WHAT THE TASK ASKS :: Count every line in the data below where "first" occurs, then state that number and nothing more.

Stored data entries
*****

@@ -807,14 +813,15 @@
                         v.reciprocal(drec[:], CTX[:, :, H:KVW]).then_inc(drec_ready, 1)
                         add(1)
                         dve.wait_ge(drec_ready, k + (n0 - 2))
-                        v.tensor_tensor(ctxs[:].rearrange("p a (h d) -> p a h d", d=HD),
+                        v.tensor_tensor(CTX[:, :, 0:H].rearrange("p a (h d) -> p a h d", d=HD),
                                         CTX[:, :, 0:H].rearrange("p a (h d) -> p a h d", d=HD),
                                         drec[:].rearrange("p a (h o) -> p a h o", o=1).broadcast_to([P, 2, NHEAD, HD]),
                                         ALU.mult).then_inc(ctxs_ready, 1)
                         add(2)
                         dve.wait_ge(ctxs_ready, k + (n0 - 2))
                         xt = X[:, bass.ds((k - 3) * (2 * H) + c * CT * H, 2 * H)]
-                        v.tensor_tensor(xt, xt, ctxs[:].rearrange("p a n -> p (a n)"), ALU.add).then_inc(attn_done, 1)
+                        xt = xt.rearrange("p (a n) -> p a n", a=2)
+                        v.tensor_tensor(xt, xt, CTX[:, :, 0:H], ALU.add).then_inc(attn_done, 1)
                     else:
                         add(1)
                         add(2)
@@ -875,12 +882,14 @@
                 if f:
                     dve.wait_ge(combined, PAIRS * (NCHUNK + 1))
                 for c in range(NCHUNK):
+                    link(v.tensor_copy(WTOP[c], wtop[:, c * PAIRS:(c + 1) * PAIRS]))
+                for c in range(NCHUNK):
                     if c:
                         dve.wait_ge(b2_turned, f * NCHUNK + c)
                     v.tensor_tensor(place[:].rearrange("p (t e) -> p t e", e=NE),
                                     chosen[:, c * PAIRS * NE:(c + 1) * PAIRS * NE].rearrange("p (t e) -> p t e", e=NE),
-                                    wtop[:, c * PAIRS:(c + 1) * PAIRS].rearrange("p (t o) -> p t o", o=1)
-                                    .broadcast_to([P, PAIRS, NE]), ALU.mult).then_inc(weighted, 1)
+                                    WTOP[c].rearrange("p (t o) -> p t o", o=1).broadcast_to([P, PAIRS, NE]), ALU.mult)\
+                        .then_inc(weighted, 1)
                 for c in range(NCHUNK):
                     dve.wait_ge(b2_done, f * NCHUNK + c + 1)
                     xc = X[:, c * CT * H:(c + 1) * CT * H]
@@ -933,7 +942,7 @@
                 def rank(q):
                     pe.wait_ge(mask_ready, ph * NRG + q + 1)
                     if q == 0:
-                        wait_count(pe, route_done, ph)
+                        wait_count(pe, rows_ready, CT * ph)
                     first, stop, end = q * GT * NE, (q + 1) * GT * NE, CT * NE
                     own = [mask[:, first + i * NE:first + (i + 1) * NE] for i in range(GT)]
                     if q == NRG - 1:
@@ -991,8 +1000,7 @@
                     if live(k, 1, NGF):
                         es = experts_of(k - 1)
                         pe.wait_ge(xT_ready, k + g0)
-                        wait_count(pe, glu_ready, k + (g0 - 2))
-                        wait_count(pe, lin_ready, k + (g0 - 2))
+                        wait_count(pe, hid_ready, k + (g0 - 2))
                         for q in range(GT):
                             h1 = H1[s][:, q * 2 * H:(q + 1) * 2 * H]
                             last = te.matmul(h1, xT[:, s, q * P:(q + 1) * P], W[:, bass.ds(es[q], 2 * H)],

*****

SOLUTION :: 2